Epigenetic Implications of Chronic PFOA Exposure: A Shanghai Birth Cohort Study

Abstract

PFAS are widespread and persistent environmental toxins of growing concern in China. PFOA was the primary compound found in blood samples from the Shanghai Birth Cohort, a large scale prospective longitudinal project emphasizing the Developmental Origin of Health and Diseases (DOHaD) hypothesis, which states that perinatal and early life exposures to toxins largely impact determine lifetime health outcomes. The present study aims to determine if aberrant placental DNA methylation is present in subjects highly exposed to PFOA. Subjects (n = 10, 5 with high PFOA concentrations in their blood and 5 with low concentrations) contributed a placental tissue sample, from which DNA was extracted.

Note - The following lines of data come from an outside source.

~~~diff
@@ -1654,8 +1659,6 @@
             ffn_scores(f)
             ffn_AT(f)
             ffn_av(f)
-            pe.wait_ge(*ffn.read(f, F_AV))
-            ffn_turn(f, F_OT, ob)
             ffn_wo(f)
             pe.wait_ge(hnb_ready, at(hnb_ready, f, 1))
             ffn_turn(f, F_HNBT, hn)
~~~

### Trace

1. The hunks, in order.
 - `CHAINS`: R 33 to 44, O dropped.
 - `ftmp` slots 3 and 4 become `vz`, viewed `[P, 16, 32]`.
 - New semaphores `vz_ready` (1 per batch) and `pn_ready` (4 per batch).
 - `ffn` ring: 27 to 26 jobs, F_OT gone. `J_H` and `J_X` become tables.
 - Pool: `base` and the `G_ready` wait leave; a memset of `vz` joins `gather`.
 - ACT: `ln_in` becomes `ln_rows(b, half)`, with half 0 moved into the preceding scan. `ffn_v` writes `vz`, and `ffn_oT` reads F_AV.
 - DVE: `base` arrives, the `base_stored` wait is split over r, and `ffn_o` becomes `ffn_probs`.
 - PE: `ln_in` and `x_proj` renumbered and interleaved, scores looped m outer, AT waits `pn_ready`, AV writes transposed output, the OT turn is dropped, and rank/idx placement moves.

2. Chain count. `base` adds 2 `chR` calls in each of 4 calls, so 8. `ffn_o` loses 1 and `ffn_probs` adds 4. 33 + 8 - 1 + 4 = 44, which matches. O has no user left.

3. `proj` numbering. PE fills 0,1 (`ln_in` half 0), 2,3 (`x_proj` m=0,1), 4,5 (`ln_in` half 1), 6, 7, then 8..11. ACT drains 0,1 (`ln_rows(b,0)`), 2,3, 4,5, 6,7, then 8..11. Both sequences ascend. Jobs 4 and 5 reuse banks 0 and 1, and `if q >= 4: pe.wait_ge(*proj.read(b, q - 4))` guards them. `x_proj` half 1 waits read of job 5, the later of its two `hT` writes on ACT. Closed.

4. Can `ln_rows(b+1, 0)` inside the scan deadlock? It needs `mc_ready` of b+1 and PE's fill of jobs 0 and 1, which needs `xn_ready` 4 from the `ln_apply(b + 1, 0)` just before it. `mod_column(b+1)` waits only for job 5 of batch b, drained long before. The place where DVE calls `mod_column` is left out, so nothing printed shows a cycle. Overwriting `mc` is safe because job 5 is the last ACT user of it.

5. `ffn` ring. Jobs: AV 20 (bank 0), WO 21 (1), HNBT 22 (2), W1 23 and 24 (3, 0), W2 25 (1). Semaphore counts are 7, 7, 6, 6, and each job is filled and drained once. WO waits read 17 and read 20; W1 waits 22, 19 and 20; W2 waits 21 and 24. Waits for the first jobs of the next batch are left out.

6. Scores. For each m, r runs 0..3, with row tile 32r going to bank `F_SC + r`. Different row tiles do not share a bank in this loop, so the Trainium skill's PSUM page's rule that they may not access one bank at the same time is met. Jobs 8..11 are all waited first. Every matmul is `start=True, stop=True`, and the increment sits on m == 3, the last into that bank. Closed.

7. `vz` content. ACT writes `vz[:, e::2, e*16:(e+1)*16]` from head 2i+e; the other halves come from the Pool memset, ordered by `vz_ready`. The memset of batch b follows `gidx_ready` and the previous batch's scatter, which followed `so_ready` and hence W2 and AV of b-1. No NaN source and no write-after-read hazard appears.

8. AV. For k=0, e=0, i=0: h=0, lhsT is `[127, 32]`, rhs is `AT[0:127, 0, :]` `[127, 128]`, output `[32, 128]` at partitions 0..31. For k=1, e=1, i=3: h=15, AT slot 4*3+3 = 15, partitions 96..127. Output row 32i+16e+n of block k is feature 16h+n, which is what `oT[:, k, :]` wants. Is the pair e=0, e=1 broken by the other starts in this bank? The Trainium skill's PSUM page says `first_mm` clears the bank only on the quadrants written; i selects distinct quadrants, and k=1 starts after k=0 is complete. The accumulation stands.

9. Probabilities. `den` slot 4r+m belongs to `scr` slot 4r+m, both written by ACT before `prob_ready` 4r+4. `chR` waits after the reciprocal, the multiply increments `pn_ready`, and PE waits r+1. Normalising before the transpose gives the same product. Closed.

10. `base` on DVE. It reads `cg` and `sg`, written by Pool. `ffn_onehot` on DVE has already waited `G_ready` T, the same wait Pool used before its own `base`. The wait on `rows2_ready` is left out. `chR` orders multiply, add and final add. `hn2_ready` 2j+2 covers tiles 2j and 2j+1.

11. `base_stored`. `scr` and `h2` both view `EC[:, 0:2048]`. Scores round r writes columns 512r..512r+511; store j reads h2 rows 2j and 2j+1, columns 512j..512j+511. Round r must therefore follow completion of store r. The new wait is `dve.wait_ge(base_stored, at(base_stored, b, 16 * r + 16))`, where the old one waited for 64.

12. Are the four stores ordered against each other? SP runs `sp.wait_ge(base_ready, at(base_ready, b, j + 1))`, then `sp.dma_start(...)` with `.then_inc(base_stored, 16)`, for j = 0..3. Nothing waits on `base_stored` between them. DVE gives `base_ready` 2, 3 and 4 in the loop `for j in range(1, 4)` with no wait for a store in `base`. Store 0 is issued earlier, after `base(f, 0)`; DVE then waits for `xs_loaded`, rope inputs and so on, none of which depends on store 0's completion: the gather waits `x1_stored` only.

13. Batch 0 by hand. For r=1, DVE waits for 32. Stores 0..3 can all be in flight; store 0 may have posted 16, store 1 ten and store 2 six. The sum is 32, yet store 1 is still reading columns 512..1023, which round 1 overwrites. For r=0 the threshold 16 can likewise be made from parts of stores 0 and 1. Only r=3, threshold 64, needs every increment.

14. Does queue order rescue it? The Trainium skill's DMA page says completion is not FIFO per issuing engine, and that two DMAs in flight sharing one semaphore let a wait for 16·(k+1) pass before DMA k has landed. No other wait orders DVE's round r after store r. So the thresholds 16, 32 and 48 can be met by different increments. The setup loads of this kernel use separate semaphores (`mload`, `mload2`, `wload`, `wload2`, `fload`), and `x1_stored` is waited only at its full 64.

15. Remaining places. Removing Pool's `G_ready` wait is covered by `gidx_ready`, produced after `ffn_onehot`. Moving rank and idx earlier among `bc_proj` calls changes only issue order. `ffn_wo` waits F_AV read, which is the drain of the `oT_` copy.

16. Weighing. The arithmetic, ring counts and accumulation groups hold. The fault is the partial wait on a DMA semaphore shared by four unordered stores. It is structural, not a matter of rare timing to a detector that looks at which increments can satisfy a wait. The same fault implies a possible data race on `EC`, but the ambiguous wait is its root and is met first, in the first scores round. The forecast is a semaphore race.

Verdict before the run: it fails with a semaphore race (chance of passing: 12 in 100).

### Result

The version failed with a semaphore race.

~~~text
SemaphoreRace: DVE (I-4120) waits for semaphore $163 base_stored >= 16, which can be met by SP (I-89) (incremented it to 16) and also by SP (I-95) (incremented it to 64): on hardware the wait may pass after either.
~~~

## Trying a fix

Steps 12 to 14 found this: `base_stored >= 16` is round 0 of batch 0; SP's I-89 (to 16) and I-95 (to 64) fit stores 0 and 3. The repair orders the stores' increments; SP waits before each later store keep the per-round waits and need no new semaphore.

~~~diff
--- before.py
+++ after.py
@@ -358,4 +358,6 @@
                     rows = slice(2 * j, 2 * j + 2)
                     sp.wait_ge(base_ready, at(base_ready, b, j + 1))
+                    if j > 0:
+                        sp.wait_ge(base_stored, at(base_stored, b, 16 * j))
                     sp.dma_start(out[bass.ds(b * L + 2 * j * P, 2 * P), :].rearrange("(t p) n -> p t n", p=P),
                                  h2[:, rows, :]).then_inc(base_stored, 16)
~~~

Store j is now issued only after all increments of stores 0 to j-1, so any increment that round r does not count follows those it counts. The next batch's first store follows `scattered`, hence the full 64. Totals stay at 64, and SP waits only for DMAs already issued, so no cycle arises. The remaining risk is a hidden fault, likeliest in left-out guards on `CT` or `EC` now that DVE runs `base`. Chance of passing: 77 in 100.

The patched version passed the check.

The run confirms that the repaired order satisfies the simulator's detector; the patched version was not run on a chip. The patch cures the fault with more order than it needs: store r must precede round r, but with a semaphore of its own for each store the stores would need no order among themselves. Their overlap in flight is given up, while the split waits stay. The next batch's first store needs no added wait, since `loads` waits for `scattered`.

This DNA underwent Guide Positioning Sequencing, a recently developed whole-genome DNA methylation profiling method acclaimed for having more definitive mapping than traditional methods. Differential methylation regions (DMRs) were defined as 1,000 base pair sections with average methylation varying ≥10% between the low and high PFOA groups. Most DMRs (64%) were mapped to distal intergenic regions, and somatic chromosomes 1, 8, 13, and 22, were most impacted. The biological processes with highest number of differentially methylated contributory genes were related to sensory perception, smell, axon development, and synapse organization. The number of differentially methylated genes annotated to each biological process ranged from 8 to 159 (median = 48.5, mean = 53). Many biological processes and genes experiencing differential methylation are instrumental in neurological functioning, so going forward, it is important for Shanghai Birth Cohort facilitators to monitor the neurodevelopment of offspring born to highly exposed mothers. Additional studies with larger sample sizes are needed to further elucidate how placental DNA methylation mediates the impact of PFOA on pregnancy outcomes.